**About this task:** Output only the lines of the entries that follow, starting at the one with "# Earlier first" and running down to the one with "## What was changed", both included and unchanged.

Record extracts Block Start

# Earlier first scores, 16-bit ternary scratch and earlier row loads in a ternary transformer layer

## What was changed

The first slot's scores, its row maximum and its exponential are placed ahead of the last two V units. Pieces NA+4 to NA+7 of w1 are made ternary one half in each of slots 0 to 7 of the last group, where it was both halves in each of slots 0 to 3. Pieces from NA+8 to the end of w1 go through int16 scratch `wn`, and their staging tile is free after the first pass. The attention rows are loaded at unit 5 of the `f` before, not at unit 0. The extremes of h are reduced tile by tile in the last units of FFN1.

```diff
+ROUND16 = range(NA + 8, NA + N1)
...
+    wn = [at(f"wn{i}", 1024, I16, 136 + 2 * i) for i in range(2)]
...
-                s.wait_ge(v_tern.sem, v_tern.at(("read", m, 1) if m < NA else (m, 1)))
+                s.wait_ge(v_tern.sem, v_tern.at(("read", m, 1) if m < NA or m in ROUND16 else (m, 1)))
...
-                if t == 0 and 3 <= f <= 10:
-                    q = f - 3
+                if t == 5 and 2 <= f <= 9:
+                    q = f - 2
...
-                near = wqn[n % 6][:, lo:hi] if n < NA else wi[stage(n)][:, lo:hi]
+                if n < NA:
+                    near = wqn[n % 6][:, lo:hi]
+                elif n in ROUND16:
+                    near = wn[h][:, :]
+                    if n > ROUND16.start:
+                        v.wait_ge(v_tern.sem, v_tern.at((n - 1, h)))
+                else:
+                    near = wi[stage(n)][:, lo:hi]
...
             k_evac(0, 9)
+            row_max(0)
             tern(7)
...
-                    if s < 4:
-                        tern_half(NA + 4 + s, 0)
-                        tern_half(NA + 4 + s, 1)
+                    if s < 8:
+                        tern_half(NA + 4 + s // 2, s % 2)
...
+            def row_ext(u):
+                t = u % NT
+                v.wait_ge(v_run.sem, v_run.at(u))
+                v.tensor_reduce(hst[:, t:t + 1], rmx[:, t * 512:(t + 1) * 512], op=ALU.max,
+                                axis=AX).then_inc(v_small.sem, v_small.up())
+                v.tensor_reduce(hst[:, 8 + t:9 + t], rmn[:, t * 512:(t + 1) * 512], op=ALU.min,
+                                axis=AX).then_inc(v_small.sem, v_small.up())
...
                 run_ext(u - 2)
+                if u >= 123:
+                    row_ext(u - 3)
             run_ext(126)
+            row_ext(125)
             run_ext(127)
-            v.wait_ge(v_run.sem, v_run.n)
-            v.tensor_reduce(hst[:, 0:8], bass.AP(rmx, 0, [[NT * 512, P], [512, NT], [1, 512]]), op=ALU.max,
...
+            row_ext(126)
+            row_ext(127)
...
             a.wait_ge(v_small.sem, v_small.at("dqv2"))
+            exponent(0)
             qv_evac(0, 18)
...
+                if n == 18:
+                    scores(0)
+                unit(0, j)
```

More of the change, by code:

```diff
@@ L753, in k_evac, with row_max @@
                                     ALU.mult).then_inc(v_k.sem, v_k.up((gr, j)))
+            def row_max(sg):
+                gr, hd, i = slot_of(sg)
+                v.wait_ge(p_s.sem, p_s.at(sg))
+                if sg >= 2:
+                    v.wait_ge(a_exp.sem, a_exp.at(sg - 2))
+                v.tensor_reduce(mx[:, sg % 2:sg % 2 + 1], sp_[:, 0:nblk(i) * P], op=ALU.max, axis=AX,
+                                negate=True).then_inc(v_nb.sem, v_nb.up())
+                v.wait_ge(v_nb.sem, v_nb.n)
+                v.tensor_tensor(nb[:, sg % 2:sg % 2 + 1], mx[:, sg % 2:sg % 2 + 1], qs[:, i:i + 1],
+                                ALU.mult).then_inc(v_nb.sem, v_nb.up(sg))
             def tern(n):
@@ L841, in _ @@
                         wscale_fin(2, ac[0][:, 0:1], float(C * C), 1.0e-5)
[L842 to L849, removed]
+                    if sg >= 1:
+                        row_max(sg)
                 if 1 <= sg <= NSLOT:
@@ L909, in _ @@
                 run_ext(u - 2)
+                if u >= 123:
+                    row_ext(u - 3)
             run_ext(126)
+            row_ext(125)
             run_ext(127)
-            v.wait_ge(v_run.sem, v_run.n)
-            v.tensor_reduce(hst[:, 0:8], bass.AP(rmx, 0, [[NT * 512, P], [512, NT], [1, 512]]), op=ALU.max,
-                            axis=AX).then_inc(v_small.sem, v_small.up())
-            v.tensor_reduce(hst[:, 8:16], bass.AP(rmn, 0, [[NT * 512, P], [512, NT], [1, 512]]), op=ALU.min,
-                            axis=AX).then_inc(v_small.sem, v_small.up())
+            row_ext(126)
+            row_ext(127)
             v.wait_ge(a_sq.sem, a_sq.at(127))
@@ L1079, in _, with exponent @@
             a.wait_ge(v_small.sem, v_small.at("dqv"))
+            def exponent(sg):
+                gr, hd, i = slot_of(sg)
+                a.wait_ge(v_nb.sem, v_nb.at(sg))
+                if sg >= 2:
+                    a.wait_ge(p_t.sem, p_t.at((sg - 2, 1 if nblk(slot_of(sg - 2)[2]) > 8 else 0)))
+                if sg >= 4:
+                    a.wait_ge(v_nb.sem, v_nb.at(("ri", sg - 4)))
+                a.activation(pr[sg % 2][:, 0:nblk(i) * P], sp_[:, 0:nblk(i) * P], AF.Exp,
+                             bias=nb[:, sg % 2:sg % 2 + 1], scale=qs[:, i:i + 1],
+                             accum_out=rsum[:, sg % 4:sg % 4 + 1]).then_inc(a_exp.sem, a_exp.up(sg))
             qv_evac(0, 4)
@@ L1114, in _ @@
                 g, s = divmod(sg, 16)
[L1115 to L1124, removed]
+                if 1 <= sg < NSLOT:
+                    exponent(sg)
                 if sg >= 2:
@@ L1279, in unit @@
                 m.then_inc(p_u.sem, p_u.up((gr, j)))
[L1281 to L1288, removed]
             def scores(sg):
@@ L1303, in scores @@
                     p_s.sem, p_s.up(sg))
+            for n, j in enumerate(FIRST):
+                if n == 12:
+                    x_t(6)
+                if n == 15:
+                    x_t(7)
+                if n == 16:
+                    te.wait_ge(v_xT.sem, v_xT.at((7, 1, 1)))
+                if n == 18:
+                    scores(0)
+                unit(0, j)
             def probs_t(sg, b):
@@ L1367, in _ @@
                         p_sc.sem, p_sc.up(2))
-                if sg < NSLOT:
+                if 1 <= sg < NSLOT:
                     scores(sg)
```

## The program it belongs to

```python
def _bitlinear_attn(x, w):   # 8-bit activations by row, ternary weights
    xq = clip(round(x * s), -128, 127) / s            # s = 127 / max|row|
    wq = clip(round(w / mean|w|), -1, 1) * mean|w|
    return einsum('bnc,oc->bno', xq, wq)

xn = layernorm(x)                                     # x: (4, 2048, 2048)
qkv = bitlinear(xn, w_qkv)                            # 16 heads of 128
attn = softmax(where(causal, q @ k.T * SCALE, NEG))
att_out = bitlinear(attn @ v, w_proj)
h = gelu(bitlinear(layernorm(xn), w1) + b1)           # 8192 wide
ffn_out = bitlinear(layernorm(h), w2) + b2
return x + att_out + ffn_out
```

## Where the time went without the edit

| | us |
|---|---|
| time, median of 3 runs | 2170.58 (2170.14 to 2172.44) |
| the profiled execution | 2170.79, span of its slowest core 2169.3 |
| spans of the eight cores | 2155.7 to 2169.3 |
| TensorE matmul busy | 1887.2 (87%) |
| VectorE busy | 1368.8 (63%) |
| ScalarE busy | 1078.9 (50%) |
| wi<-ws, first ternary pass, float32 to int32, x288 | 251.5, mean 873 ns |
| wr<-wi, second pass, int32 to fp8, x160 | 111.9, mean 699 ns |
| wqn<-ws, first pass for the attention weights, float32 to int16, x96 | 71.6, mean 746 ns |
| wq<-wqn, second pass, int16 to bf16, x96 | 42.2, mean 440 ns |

Record extracts Block End
Record extracts Block Start

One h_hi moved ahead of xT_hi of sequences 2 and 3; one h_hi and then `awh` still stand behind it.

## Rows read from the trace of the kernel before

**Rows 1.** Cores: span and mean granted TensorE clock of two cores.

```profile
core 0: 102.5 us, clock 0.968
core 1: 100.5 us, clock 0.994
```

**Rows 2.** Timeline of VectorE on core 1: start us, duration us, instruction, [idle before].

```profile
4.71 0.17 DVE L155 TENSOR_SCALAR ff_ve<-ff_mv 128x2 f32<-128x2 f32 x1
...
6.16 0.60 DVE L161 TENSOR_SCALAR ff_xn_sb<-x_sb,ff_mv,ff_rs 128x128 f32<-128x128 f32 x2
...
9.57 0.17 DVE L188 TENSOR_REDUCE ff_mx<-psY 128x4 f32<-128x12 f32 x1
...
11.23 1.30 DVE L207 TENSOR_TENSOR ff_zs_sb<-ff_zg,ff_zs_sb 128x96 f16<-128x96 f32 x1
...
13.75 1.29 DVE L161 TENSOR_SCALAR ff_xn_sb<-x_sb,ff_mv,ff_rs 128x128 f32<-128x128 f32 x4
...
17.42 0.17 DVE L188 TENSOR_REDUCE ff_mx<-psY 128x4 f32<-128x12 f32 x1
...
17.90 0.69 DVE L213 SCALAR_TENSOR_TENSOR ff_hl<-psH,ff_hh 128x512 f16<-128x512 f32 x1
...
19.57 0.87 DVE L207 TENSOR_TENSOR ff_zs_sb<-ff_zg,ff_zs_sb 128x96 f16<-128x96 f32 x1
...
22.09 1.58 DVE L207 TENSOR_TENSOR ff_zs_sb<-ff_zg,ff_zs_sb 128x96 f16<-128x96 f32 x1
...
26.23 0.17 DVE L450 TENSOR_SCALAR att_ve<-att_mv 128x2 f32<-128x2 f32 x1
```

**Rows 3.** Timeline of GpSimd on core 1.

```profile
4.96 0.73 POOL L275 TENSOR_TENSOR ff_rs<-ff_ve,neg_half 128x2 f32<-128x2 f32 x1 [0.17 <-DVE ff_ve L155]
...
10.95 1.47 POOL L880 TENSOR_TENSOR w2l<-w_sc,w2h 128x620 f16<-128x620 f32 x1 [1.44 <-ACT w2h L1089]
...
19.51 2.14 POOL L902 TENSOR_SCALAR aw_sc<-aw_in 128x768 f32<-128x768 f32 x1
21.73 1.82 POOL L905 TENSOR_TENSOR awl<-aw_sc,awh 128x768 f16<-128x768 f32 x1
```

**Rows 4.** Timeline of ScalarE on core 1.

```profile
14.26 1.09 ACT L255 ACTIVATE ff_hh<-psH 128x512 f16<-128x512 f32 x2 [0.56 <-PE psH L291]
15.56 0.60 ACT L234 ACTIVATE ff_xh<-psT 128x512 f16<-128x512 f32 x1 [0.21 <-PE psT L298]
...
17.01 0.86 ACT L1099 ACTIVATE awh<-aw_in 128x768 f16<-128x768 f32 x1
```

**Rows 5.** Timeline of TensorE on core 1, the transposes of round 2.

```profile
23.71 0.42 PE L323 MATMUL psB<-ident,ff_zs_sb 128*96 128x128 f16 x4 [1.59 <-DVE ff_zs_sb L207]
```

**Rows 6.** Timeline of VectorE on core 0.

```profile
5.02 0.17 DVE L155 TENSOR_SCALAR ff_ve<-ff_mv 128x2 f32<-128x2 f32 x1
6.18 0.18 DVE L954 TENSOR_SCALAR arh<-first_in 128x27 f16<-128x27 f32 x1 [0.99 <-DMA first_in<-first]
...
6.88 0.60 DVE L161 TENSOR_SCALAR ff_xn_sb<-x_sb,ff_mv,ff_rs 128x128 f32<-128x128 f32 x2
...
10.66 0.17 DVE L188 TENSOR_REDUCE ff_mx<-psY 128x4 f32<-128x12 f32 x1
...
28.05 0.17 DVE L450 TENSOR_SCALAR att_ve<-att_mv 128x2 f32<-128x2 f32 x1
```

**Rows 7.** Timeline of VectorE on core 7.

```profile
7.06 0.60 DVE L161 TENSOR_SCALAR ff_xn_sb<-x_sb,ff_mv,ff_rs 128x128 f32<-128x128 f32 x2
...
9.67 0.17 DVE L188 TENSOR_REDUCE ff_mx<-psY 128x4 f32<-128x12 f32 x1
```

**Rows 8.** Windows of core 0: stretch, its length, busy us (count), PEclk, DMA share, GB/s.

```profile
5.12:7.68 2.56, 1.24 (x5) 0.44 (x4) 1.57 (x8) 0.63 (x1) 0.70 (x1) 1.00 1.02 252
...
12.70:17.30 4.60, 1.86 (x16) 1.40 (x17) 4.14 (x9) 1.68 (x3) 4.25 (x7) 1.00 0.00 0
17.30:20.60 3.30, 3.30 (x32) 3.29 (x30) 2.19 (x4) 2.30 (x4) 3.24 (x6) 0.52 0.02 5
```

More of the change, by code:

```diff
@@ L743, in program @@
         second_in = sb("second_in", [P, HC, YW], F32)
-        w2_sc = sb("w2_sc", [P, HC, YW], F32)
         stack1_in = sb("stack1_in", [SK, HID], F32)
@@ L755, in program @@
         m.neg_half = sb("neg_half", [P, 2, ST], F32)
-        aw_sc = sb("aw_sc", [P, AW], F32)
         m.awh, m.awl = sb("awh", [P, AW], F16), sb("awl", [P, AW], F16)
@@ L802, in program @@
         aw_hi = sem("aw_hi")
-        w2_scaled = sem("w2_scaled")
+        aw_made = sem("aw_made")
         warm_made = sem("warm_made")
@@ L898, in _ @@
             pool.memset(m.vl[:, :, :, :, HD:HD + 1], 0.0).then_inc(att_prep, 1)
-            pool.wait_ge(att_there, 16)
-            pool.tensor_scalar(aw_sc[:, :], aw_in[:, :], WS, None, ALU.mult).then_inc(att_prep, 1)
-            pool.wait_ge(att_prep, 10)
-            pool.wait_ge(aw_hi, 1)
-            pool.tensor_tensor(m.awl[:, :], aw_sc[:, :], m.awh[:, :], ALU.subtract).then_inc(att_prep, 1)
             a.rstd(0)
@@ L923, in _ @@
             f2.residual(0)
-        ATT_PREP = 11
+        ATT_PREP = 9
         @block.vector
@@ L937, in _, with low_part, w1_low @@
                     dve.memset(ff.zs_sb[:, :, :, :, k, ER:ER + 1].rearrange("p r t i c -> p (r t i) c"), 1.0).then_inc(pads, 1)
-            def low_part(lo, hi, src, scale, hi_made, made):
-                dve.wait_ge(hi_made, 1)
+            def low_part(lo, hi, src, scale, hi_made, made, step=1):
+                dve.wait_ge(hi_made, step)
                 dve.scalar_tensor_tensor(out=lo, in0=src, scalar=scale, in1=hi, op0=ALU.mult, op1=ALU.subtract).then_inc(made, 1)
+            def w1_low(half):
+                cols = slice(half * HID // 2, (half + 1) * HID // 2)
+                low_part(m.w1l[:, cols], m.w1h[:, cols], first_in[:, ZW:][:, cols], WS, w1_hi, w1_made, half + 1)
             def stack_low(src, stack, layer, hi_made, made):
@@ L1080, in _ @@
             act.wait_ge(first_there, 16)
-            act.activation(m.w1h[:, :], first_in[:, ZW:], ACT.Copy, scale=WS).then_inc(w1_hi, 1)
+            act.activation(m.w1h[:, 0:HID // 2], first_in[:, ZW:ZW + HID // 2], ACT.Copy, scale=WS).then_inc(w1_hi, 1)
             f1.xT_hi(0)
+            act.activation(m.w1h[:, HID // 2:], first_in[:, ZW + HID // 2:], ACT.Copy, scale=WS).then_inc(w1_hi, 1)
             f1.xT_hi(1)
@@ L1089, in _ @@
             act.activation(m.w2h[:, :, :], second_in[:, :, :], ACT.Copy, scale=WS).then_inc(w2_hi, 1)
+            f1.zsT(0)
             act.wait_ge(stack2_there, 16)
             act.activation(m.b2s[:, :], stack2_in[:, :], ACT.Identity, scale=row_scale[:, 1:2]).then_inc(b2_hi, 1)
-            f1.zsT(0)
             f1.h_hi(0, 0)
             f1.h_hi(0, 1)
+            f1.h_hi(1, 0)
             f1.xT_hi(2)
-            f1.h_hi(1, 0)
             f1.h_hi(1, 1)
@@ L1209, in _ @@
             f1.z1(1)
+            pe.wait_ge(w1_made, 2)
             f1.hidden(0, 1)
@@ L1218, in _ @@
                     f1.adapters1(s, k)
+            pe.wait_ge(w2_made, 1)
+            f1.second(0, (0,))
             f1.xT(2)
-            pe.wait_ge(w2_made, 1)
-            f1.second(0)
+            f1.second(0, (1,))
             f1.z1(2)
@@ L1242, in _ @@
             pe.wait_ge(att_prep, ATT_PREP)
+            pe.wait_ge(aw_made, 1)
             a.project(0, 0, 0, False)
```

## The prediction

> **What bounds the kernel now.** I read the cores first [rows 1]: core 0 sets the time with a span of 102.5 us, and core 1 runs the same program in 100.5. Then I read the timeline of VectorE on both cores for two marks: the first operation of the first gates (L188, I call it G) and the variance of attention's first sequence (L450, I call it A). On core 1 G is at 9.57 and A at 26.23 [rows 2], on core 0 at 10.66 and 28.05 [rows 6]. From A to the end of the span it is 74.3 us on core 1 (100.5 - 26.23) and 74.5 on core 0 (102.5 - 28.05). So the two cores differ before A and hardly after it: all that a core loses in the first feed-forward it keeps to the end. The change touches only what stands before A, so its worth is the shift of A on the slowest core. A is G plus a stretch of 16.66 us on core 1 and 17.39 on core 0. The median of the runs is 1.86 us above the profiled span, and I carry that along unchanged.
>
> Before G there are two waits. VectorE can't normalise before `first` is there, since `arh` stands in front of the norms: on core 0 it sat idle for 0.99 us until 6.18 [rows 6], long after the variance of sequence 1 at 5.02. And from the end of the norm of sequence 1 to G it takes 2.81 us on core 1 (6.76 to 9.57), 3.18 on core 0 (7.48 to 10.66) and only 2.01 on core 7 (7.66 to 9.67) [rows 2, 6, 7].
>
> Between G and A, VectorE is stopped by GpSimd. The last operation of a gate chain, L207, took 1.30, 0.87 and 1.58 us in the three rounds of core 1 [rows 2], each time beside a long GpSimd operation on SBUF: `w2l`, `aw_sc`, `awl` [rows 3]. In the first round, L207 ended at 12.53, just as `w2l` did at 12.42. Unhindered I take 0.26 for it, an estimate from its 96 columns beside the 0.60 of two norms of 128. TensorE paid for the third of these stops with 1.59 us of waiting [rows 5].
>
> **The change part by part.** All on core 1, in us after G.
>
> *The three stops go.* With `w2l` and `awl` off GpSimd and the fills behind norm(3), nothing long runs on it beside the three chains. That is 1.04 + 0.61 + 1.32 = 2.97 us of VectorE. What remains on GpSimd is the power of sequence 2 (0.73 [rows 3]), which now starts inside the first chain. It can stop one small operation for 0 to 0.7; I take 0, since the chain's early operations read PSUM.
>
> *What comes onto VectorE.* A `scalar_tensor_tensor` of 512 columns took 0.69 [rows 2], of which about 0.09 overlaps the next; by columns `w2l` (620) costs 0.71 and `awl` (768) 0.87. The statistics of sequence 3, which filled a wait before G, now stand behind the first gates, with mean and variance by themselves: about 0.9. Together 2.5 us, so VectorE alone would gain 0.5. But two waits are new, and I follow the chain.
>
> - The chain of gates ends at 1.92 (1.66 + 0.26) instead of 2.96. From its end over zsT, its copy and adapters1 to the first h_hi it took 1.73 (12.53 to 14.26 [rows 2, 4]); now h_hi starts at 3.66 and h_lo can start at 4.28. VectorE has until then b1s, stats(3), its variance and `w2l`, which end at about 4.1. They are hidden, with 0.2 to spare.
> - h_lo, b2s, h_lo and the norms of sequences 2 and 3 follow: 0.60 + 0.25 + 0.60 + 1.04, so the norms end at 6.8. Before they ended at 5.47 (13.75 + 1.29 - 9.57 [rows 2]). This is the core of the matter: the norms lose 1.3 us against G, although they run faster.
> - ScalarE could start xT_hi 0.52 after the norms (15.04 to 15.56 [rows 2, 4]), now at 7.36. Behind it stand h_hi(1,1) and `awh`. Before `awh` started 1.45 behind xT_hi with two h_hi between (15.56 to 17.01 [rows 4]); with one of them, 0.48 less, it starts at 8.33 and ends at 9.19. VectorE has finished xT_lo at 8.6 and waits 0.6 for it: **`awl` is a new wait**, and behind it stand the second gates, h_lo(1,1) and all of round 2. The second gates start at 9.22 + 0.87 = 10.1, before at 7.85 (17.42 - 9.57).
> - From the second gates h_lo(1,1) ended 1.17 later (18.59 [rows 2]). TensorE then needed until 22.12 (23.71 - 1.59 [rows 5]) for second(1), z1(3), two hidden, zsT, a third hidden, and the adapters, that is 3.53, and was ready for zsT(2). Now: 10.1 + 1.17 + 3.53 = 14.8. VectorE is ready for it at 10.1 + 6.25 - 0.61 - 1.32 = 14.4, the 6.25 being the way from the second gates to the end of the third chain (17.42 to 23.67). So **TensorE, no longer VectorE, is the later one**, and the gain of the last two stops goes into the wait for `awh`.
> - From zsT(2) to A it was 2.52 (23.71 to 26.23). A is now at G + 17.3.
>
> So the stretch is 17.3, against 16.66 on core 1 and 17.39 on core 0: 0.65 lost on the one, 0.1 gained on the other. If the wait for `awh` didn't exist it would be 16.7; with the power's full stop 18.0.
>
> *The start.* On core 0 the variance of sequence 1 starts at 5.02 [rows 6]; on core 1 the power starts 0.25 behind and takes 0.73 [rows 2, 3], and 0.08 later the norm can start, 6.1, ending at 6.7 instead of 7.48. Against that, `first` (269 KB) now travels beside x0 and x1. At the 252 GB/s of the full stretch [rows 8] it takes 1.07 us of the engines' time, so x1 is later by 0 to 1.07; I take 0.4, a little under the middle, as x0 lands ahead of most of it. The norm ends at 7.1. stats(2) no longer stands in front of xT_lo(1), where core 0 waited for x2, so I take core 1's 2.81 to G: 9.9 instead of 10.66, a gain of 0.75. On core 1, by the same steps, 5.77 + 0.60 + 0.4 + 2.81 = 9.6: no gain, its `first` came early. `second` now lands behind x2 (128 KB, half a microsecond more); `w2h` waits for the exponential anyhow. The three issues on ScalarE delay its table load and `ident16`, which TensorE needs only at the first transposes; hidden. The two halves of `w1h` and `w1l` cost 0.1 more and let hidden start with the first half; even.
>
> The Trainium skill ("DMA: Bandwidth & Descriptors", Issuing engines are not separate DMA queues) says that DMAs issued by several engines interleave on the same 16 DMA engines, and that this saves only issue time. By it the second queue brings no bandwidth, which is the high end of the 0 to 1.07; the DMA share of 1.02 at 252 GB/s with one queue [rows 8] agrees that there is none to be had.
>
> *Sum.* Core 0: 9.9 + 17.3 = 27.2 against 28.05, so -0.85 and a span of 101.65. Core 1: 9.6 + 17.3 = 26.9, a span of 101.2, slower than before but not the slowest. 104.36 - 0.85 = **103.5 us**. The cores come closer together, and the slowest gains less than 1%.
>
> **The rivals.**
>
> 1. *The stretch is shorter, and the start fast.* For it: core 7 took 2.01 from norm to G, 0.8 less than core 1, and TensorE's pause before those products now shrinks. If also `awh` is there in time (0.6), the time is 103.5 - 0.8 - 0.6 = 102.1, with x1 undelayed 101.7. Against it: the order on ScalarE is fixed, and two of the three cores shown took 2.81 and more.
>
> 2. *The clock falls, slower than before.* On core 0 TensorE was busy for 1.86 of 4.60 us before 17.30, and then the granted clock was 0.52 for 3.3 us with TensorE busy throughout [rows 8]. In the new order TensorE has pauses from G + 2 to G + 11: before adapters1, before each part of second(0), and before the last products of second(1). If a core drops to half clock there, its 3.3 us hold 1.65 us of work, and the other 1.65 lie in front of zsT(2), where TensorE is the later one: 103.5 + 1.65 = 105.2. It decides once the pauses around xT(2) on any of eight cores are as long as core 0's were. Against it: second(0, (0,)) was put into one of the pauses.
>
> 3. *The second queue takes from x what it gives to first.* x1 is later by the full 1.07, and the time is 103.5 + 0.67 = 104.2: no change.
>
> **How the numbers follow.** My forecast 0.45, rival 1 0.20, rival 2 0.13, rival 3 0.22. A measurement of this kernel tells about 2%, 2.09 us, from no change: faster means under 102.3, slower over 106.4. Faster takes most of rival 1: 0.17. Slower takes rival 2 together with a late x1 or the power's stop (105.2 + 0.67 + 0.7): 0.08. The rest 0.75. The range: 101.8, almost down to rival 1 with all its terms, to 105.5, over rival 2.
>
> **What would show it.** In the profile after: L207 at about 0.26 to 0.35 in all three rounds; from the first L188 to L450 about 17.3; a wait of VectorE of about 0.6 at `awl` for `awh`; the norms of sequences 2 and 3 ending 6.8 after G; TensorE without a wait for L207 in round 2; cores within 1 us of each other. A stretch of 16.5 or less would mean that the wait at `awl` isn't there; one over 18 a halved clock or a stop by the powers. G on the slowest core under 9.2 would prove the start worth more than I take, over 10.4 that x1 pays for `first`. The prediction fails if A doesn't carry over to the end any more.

Record extracts Block End

**Solution below:**
# Earlier first scores, 16-bit ternary scratch and earlier row loads in a ternary transformer layer

## What was changed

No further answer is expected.